High Wire: Calder’s Circus at 100 celebrates the centennial of one of Alexander Calder’s most iconic works and one of the most beloved in the Whitney’s collection, Calder’s Circus (1926– 31). This exhibition brings together over 100 objects from this installation, along with more than twenty related works, including wire sculptures, drawings, paintings, early abstractions, archival materials, and film.

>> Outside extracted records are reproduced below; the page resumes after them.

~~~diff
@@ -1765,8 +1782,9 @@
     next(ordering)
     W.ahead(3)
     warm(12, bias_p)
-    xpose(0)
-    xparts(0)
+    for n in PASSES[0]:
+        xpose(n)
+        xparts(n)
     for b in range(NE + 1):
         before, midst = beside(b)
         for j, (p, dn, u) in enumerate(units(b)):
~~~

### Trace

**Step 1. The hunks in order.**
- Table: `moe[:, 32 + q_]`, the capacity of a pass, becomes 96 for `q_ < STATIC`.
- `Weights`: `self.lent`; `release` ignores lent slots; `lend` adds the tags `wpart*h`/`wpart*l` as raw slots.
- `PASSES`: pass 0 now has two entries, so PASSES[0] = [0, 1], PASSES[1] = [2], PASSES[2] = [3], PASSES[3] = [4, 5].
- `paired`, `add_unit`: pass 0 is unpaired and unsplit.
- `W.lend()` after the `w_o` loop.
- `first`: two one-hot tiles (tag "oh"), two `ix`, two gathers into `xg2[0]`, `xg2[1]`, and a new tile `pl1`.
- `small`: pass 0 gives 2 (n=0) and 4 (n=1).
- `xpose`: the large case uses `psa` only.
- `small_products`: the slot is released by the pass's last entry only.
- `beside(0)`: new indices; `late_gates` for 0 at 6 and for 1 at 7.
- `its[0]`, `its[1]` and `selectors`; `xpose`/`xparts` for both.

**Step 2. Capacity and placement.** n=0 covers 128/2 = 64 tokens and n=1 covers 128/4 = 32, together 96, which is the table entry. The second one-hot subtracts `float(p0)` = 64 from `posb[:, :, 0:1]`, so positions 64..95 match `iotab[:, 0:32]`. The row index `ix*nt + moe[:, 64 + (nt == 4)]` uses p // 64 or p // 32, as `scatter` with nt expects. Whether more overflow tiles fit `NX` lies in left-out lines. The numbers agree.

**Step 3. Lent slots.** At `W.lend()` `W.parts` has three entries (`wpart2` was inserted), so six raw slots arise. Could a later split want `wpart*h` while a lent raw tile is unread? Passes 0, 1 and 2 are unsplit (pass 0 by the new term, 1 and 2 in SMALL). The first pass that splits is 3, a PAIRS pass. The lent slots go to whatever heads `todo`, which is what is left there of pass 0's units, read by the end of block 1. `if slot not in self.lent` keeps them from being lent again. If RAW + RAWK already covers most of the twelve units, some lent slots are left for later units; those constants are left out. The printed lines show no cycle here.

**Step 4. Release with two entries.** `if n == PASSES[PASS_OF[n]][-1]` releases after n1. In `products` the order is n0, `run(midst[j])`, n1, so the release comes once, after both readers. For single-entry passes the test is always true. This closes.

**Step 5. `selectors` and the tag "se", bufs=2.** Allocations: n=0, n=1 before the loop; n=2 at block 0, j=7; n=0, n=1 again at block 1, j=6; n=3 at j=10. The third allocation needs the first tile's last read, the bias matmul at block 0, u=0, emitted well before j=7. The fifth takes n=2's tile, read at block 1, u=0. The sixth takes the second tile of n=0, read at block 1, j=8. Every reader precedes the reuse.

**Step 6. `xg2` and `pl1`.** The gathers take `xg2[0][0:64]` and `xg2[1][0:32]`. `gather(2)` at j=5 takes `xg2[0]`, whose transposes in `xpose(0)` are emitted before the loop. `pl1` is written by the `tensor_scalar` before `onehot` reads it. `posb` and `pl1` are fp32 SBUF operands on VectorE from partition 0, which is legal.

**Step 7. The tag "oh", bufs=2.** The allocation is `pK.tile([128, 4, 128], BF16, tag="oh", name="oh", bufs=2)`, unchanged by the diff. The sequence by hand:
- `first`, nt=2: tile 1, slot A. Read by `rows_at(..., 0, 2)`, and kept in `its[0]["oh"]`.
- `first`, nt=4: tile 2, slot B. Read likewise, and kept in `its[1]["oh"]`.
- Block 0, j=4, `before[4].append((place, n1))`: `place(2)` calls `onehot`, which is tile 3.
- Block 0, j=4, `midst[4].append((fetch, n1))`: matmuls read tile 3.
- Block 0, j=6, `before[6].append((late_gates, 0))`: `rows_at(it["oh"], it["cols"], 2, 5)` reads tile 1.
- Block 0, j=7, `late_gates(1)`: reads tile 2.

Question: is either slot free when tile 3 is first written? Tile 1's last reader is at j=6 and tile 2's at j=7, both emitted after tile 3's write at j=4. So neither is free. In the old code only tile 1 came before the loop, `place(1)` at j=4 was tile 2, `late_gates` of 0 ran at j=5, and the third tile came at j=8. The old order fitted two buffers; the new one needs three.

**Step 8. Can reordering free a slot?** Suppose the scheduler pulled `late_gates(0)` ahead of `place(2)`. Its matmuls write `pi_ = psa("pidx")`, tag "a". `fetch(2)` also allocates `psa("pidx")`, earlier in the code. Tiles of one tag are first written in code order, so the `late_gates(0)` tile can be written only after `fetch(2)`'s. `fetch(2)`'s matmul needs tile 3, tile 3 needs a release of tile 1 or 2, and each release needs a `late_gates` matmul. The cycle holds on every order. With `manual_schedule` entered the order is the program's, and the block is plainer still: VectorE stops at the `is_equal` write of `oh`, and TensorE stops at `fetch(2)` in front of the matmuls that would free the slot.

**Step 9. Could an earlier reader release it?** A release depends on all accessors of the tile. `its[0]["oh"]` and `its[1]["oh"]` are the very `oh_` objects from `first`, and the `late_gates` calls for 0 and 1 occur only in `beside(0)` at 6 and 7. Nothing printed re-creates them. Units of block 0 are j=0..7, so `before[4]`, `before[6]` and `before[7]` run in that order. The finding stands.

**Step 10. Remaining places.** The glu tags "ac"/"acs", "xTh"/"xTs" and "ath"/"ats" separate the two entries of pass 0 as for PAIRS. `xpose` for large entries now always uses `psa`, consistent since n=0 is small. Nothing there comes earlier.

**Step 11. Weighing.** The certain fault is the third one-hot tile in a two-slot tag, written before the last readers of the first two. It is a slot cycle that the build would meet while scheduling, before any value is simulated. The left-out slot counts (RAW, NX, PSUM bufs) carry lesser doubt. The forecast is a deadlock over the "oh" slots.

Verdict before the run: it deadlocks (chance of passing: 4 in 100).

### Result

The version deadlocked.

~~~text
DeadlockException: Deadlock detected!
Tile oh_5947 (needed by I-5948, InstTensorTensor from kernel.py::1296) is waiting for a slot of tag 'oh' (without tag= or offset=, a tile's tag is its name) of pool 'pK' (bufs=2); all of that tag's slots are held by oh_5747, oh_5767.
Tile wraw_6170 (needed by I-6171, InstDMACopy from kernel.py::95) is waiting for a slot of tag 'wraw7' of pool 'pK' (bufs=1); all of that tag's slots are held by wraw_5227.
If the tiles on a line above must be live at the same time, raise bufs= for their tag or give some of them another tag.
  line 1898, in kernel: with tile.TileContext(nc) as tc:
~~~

In 1926, Calder began constructing his miniature multi-act spectacle while living in Paris, using commonplace materials—wire, fabric, cork, wood, string, and found objects—to create a cast of acrobats, animals, and other circus performers, including clowns, a sword swallower, and a ringmaster. The figures were brought to life through performances that Calder staged for audiences of artists and friends on both sides of the Atlantic, among them Marcel Duchamp, Joan Miró, Piet Mondrian, and Isamu Noguchi. These dynamic performances were set to music, complete with lighting and narration by Calder, and could last up to two hours—representing a radical new form of performance art. Over time, the number of figures, props, and tools expanded to fill five suitcases. Calder used them to transport not only the performers, but also the instruments, phonographic records, and repair materials––caps for the cap pistols, strings, fabric, sewing kits, pliers, and wires––making the performance fully portable and true to its theatrical ephemerality.

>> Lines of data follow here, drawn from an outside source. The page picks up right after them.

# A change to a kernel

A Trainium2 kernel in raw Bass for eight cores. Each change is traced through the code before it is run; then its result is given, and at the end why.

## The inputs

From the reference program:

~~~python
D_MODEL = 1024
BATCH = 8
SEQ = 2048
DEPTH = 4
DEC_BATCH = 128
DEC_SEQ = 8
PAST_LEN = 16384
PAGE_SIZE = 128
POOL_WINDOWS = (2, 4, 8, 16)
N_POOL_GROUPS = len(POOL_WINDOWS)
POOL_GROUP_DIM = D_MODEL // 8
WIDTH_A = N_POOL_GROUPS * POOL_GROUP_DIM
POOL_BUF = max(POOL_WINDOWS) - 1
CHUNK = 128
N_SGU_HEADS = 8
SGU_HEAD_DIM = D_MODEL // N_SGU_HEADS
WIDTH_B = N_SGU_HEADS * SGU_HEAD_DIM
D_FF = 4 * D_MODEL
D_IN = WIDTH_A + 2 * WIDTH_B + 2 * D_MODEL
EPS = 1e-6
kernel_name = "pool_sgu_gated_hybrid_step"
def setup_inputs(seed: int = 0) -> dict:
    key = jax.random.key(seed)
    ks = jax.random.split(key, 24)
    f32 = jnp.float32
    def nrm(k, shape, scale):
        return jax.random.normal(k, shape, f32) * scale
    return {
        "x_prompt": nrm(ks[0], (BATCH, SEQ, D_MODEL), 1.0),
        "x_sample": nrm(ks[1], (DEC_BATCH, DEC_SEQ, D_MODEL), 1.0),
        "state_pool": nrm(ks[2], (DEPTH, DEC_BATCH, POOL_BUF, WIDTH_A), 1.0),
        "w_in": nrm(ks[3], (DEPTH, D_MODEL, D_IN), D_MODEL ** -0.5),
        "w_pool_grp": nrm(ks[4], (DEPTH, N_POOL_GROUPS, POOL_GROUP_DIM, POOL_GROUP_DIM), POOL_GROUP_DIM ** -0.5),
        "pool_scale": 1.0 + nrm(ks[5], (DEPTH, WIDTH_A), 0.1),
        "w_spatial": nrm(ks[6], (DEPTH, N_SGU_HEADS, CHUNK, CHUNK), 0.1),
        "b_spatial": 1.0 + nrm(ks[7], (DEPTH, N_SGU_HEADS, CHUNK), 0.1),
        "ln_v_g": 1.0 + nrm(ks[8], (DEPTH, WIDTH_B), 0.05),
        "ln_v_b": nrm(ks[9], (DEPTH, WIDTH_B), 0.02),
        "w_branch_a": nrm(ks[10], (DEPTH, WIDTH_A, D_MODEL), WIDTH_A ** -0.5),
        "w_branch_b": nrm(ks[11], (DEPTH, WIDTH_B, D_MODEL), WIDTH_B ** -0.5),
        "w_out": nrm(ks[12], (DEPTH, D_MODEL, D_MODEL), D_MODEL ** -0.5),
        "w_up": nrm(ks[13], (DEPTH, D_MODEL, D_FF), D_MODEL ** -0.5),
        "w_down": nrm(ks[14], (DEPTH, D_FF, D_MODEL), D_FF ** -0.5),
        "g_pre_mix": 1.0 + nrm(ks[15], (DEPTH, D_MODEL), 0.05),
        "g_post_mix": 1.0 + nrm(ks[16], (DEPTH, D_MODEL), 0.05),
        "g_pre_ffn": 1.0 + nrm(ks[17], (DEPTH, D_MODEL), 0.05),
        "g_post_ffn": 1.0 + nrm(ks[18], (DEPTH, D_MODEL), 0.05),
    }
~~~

A touchstone for Calder’s artistic development, Calder’s Circus reveals his early fascination with movement, balance, suspense, and ephemerality—concepts that would shape his pioneering invention of the mobile and define his sculptural practice in the decades that followed. This exhibition situates the Circus within Calder’s experimental engagement with this popular form, drawing connections between its energetic interplay and his later abstract works. To tell the broader story of Calder’s Circus, the exhibition includes a range of related materials that illuminate the work’s evolution and performance history, along with a 1961 film on view in the galleries. Calder collaborated with filmmaker Carlos Vilardebó to capture the artist’s final full performance of the Circus, more than thirty years after the work’s inception. Staged in his studio in Saché, France, Calder acted as ringmaster to bring the figures to life while his wife, Louisa, provided music on a gramophone. Also on view are wire sculptures Calder created of circus subjects during the 1920s, in which he transcribes in wire the volume and essence of the body in motion, and his ink drawings of circus performers from 1931–32, which translate his sculptural wire language onto paper. The exhibition also features a display of Calder's first standing mobiles and stabiles, the non-objective sculptures for which he is best known, marking an important turning point in his work directly following the Circus. These early abstract constructions reveal how the dynamics of chance, motion, and action inherent to the Circus would manifest throughout the rest of his career. The objects on view are accompanied by archival materials and performance ephemera, including photographs and handmade invitations, and the original suitcases, tools, and sound recordings from the Circus, which together offer an intimate look at the artist’s process and the performative, kinetic ingenuity that defined his early practice.

The Whitney holds a special relationship with Calder and his legacy. Calder’s Circus entered the Museum’s collection in 1983 following a major public acquisition campaign. Launched in 1982, the campaign drew support from institutions and individuals across the country, enabling the Museum to acquire the work, which has been a highlight of its holdings ever since. This successful effort ensured Calder’s Circus remained in New York City in a public museum, preserving the artist’s beloved work for future generations. The Whitney is the largest public repository of Calder’s work and hosted his major retrospective in 1976.

Organized to commemorate one hundred years since the inception of Calder’s Circus, this exhibition offers a rare opportunity to experience the full scope of a work that continues to enchant audiences and illuminate the foundations of Calder’s visionary practice.